The most famous lists, both referred to as the Evil Overlord List, were developed concurrently. Both were published to the Web in the early 1990s. The original, if lesser-known list was compiled in 1990 by members of the now-defunct FidoNet Science Fiction and Fandom (SFFAN) email echo. The FidoNet list originated with a 1988 Saturday Night Live skit featuring Bond Villains touting a book What Not to Do When You Capture James Bond. The FidoNet list arose out of discussions regarding what sort of advice might be in that book, and was compiled and published by Jack Butler. It predated the following list, but was only widely published later, and is the more obscure of the two.
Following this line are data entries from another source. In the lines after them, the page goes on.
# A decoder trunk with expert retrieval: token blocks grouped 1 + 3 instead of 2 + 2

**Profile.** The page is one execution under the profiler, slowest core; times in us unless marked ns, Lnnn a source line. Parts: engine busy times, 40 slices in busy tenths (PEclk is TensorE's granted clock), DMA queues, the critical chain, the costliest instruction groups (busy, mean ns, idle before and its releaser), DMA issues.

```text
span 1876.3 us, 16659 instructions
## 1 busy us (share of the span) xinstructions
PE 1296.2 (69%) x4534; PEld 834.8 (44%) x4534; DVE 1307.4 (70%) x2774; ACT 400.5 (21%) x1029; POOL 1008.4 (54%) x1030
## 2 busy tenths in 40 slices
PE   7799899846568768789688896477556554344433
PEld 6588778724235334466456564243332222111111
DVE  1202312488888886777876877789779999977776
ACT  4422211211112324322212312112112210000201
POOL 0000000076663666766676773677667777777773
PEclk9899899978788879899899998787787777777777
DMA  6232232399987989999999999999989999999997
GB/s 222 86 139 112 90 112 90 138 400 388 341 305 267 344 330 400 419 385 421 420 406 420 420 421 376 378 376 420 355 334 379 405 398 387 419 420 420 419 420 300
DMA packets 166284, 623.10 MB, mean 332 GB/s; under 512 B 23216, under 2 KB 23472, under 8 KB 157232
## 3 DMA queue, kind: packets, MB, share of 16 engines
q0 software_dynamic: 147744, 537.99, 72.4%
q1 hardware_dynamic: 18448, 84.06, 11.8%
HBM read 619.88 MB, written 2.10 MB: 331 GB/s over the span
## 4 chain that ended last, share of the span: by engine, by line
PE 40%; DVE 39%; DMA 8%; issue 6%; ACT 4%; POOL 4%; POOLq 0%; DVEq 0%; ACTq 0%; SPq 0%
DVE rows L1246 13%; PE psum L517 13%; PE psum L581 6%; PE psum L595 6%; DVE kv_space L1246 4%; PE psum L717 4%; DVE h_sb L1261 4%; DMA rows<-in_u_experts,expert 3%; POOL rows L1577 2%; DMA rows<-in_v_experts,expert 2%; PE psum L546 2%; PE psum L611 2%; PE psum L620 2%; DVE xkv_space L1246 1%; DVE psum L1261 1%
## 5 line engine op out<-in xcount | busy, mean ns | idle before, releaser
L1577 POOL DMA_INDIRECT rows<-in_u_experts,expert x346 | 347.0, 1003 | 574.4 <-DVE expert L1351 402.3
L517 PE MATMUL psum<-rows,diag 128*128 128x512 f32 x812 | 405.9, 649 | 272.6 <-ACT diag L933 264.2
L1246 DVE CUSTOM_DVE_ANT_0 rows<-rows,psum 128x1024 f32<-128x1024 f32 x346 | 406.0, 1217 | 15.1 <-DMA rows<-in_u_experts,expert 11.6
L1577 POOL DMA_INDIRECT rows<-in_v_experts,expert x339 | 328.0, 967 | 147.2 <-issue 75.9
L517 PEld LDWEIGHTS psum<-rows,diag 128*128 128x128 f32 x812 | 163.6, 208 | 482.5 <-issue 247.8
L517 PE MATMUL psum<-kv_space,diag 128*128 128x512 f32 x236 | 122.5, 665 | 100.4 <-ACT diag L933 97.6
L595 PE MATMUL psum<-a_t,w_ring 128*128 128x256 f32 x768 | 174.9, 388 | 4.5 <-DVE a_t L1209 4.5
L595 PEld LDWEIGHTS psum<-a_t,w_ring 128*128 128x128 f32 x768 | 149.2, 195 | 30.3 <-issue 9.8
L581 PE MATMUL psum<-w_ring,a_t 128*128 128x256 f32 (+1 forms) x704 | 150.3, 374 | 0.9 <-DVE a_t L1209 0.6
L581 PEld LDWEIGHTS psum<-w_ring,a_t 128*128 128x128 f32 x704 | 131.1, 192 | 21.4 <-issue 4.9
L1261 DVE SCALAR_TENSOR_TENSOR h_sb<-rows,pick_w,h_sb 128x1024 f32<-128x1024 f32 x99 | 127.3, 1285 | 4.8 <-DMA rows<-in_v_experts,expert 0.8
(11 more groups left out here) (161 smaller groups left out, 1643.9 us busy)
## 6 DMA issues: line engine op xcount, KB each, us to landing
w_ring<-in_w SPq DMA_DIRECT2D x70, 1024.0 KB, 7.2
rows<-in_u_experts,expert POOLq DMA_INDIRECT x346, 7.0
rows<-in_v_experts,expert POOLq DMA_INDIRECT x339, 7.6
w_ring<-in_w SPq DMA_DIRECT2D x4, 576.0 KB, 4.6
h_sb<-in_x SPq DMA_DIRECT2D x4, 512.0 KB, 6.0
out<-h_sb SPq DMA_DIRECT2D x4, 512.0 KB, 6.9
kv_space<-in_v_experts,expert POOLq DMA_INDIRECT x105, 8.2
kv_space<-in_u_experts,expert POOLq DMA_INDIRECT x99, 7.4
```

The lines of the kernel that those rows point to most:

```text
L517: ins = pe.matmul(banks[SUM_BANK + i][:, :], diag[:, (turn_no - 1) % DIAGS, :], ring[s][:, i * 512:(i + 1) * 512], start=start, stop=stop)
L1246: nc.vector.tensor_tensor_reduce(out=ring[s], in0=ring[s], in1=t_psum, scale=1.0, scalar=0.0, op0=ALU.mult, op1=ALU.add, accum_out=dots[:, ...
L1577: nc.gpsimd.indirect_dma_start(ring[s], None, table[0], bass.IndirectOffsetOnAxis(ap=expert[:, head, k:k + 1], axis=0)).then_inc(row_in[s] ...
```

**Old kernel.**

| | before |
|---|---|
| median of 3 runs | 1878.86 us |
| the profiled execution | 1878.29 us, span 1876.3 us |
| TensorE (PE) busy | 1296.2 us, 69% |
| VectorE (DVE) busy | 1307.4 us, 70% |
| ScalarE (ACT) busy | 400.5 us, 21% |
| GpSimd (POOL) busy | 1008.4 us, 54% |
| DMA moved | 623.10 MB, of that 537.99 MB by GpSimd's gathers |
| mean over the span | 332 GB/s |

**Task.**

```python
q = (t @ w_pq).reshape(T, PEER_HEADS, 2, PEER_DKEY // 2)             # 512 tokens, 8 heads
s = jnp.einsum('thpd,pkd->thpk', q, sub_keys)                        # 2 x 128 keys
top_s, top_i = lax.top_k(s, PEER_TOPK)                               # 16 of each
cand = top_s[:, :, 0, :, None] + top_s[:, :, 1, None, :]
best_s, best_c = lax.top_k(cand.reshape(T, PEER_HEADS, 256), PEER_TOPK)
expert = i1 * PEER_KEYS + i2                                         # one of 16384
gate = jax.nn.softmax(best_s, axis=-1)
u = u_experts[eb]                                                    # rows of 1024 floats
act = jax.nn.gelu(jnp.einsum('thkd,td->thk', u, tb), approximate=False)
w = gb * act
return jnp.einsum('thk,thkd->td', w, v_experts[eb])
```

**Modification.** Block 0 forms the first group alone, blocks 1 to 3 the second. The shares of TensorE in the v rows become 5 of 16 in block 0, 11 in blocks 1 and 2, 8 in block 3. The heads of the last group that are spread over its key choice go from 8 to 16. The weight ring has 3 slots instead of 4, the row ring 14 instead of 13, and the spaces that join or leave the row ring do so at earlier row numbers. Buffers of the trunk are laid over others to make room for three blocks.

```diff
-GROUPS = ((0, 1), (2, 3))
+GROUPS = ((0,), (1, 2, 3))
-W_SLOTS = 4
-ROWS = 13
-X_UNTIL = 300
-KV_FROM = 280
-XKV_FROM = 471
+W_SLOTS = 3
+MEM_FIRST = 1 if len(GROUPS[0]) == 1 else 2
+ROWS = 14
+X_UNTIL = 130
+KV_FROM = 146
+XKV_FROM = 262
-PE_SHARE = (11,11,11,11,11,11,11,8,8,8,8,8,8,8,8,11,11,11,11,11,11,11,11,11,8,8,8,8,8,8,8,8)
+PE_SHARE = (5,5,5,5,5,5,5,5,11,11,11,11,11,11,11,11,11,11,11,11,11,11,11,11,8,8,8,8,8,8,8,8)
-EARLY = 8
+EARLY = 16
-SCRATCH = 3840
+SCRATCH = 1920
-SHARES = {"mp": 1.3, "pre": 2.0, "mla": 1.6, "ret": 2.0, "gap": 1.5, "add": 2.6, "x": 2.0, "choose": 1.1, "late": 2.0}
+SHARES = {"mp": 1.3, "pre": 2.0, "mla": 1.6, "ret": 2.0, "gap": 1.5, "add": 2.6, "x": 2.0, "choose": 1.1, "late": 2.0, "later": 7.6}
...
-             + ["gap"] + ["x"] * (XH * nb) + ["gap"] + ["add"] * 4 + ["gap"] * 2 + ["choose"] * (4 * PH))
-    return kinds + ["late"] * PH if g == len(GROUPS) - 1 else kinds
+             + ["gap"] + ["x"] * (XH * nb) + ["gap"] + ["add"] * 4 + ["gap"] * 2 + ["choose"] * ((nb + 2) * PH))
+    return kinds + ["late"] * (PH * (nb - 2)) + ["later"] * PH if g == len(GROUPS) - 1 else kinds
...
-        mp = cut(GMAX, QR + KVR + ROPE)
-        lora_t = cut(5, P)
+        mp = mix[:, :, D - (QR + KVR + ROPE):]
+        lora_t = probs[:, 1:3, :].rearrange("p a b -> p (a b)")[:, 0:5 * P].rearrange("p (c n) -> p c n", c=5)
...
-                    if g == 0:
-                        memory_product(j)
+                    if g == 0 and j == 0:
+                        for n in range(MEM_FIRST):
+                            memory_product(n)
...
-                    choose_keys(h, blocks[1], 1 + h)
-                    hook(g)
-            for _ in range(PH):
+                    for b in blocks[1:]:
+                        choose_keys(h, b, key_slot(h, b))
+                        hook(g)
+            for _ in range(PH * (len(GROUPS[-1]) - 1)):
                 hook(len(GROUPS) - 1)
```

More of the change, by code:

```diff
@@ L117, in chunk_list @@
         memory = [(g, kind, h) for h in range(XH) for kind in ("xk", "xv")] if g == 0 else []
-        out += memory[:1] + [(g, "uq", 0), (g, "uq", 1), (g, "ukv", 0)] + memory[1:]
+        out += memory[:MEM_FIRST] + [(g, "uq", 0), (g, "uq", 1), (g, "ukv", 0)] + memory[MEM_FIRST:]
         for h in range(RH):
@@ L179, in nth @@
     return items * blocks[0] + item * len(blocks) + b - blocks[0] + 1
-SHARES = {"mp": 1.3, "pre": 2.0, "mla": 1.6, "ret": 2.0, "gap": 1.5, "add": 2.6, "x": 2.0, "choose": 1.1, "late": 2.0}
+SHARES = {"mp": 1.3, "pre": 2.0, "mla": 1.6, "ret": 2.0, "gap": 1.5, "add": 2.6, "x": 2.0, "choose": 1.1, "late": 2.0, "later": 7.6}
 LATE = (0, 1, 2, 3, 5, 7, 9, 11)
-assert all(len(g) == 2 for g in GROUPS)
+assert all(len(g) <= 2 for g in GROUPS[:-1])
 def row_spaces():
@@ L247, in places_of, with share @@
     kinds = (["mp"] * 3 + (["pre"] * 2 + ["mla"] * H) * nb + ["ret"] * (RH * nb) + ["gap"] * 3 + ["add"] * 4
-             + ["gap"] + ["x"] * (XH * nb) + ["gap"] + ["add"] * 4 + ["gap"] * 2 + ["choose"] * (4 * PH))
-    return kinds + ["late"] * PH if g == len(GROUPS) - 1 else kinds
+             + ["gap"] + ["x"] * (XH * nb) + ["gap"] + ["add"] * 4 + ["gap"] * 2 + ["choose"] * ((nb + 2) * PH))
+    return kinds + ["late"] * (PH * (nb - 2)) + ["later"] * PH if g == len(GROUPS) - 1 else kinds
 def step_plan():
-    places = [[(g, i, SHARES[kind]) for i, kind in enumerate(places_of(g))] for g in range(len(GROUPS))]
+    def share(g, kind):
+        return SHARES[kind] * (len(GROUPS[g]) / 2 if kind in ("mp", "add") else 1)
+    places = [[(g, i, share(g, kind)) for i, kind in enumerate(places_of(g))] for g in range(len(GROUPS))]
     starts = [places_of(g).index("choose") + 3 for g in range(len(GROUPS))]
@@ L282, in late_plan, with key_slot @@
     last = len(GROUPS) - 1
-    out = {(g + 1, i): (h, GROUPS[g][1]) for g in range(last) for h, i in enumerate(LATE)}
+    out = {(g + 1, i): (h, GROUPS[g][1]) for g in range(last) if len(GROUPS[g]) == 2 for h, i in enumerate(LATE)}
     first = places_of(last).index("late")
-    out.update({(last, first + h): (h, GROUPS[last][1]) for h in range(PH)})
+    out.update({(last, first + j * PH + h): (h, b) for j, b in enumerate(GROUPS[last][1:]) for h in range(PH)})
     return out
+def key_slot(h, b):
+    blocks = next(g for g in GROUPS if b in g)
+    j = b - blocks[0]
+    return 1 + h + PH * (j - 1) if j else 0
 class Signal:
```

The later-produced and more famous version of the list was compiled in 1994 by Peter Anspach (hence it is occasionally titled "Peter's Evil Overlord List") based on informal discussions at conventions and on online bulletin boards in the early 1990s, and has subsequently become one of the best-known parodies of bad SF/F writing, frequently referenced online. It was originally The Top 100 Things I'd Do If I Ever Became an Evil Overlord, but grew to include over 100 entries.

The Evil Overlord List has led to spin-offs, including lists for stock characters including (but not limited to) heroes, henchmen, sidekicks, the Evil Overlord's Accountant, and Starfleet captains.

In Australia, a minor literary scandal erupted in 1997 when it emerged that award-winning author Helen Darville plagiarised the list for her regular column in Brisbane's The Courier-Mail newspaper, which led to her being fired.

Teresa Nielsen Hayden, author and lecturer, uses an expanded version of the list in her lectures on writing science fiction. She recommends selecting five random clichés from the list, and using them, or their reverse ("Say you've drawn A-34, 'I will not turn into a snake. It never helps.' You can have a character turn into a snake and find it doesn't help, or do it and find it very useful indeed") as the basis for a plot.